1> Give the Vertol a range-1 bombardment attack with strength roughly equal to its melee strength. The only difference between this and what it has now is that the Vertol will take no damage when attacking any more, since it'll use this missile attack instead of its old short-range attack. I'm actually okay with this; they were a bit too fragile in my experience. In my last game I sent a pair of Vertols off to a distant location to protect a city-state ally, and then to hit the opposite end of an enemy's empire. But, each would generally only get one good attack in before it'd be too weak to continue and I'd have to retreat to rest. This was just too little effect for the investment, so switching to a ranged attack would definitely help.
This change would also help justify my previous choice to make them a 2-resource Dilithium-based unit, which had made them too expensive to mass produce. It also adds a bigger gap between the Vertol and the much cheaper Skimmer (which unlock at the same tech), since both are fast land units that ignore terrain. The Skimmer has some anti-air ability and upgrades from your Mechanized Infantry, so they're far more valuable at present, and I'd like to change that.

As a result, Vertols will be able to knock a city down to 1HP, but won't be able to capture them. The main downside is that as an Armor unit, the vertol cannot select ranged attack promotions (although I could always switch them to Siege...). I'm okay with this; their promotions will be more about mobility or defense than anything else. Now, I also like this because it provides a nice midpoint between the long-ranged attacks of the Plasma Artillery and air units and the "melee" attacks of the gravtanks/skimmers/infantry. So even if I eventually find a way to enable their city attacks, I might still keep this change.

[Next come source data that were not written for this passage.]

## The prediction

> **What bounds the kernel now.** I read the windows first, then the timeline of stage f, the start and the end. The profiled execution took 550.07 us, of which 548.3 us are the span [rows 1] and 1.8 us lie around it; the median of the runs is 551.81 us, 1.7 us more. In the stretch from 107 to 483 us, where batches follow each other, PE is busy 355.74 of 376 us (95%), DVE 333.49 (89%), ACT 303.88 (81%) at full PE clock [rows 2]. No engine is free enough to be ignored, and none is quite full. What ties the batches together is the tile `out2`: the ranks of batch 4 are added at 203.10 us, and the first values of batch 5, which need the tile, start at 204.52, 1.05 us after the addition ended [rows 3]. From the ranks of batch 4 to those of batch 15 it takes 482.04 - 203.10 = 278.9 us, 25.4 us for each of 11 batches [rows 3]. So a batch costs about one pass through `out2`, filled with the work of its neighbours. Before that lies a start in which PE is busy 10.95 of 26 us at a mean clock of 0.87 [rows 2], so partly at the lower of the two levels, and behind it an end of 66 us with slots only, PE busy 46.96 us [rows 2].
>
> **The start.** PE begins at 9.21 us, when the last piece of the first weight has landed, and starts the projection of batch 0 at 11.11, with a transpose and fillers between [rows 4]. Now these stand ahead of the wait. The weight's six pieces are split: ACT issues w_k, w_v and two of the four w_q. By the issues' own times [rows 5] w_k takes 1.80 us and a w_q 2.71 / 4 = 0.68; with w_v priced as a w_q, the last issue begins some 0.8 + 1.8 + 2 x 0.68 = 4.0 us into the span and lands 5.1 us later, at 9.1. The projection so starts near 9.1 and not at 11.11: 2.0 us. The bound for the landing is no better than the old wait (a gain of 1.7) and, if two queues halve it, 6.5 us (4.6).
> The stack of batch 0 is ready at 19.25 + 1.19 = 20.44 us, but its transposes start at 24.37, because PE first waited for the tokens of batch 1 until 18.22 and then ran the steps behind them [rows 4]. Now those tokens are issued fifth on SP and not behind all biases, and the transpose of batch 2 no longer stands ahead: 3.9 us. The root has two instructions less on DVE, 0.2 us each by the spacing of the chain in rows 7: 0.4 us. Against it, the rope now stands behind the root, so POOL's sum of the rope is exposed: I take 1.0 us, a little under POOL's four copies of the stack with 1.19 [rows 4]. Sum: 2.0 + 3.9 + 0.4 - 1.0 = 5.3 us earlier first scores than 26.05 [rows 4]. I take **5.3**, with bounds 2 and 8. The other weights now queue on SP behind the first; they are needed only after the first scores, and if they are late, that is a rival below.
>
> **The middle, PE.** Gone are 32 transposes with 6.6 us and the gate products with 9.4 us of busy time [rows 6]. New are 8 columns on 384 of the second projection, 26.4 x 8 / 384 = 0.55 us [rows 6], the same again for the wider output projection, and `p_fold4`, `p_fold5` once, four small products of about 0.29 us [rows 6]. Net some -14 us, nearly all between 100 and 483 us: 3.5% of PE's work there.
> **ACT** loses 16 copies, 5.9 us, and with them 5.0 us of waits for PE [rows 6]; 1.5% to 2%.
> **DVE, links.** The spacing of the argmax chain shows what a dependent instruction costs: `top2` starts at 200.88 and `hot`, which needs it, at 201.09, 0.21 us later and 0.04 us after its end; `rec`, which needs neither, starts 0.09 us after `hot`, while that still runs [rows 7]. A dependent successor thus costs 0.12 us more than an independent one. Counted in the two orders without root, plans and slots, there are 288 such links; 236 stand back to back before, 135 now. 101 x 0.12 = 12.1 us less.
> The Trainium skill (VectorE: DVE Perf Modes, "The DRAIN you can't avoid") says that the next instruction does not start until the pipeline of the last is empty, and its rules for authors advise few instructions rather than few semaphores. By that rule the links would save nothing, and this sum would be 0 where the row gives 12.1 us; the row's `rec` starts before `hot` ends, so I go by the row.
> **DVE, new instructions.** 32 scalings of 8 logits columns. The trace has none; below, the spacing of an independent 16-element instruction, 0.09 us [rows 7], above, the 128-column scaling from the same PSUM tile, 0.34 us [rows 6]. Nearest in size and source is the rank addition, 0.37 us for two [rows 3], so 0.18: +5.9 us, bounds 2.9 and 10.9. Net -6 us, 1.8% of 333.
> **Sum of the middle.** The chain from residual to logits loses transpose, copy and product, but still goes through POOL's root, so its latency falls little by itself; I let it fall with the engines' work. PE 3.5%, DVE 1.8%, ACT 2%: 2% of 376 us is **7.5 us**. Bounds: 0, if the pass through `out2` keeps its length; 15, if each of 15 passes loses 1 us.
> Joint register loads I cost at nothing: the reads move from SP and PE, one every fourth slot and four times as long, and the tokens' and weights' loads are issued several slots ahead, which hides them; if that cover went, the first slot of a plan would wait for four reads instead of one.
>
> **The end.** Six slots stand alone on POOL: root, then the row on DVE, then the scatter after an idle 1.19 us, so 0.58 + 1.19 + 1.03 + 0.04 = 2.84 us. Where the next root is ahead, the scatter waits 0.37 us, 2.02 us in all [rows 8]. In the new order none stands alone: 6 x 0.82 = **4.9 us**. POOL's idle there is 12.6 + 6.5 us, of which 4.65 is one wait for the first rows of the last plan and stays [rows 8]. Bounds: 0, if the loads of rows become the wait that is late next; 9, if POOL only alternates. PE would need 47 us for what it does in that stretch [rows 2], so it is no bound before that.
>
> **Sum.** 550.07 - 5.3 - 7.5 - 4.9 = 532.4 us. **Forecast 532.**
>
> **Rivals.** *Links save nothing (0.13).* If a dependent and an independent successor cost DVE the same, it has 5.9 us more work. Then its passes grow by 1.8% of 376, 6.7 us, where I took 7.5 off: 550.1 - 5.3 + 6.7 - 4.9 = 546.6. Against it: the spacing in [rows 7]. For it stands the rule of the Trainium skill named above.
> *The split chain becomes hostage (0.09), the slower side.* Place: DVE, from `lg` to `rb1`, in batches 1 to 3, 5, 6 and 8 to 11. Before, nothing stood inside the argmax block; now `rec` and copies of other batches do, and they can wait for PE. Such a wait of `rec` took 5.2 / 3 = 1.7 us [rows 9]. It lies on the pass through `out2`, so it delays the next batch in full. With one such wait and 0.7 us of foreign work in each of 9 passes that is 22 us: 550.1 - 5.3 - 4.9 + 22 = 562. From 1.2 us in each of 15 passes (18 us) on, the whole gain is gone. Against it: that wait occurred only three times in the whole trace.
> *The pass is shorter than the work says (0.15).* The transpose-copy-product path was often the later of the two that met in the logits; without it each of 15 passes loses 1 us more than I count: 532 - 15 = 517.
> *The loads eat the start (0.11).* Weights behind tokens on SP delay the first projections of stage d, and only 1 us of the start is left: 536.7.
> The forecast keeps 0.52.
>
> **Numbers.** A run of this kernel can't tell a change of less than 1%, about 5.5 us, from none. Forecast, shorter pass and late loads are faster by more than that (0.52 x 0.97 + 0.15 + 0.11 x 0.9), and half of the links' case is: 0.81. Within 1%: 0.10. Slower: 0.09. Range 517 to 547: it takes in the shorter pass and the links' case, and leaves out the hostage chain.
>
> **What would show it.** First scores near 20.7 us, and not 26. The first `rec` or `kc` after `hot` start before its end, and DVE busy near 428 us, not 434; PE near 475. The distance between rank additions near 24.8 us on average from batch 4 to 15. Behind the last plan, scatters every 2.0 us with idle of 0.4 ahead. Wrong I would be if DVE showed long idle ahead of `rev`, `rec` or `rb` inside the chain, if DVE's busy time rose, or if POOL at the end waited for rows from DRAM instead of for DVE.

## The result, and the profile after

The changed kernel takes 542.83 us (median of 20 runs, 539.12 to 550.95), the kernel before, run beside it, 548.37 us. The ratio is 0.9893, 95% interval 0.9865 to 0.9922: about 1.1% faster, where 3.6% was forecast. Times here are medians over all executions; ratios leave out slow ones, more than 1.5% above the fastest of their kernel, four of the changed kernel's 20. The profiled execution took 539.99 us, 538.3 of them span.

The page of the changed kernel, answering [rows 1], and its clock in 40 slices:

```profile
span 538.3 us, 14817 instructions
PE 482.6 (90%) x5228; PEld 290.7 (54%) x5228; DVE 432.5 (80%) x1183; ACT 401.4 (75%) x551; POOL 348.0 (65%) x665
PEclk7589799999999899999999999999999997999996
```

2> Likewise, the Nessus Worm (and its Wild variant) will gain a range-1 bombardment attack with strength comparable to its melee strength. Godzilla will have his fire breath this way, and can use it on a city. As with the Vertol above, this only really means that it'll take no damage when attacking. Since the Nessus has full regeneration AND the Titan defensive boost, this isn't much of an issue anyway.
As above, nessi will be able to knock a city down to 1HP, but won't be able to capture. This makes perfect sense; you didn't see Godzilla setting up a nest in Tokyo, outside of the stupid U.S. remake; he'd come in and devastate the place, and then move on. Or in this case, the Nessus will knock down the defenses, and some mind worms or chiron locusts will move in and infest the place.

I'd actually toyed with adding a bit of "event" logic, where you couldn't build Titan units until after your empire had defeated a Nessus at least once, instead of just tying it to a project like the Ascetic Virtues. After all, Godzilla inspired MechaGodzilla... but this was impractical for a lot of reasons. Still, I'm hoping that most games will have a point in the Fusion Era where you're faced with a rampaging Wild Nessus and scramble to stop it with needlejets and gravtanks as you wait to unlock your own Titans.
One possibility I'm looking at now is to add a second mini-Breakout when the Barbarian faction enters the Fusion Era, where it doesn't just unlock Nessi and Chirons on the standard spawn table, but also manually spawns a few clusters of them on the map (like how the normal Breakout spawns mind worms on land and Isles on the sea without any accompanying Spore Towers). This might be a little rough on the more isolated city-states, but I actually like the idea of a diplomatic win effectively becoming impossible if you wait too long, and this'd be a decent way to do that.

3> The Gravship will remain unchanged. It won't be able to capture cities, but again, a giant floating ship in the sky isn't exactly the best choice for an occupying force in the first place, and if you have one of these then I'm sure you also have plenty of ground units to finish the job. Likewise, there's no need to add a ranged attack to the Former (the fourth all-terrain unit) because it can't make attacks in the first place.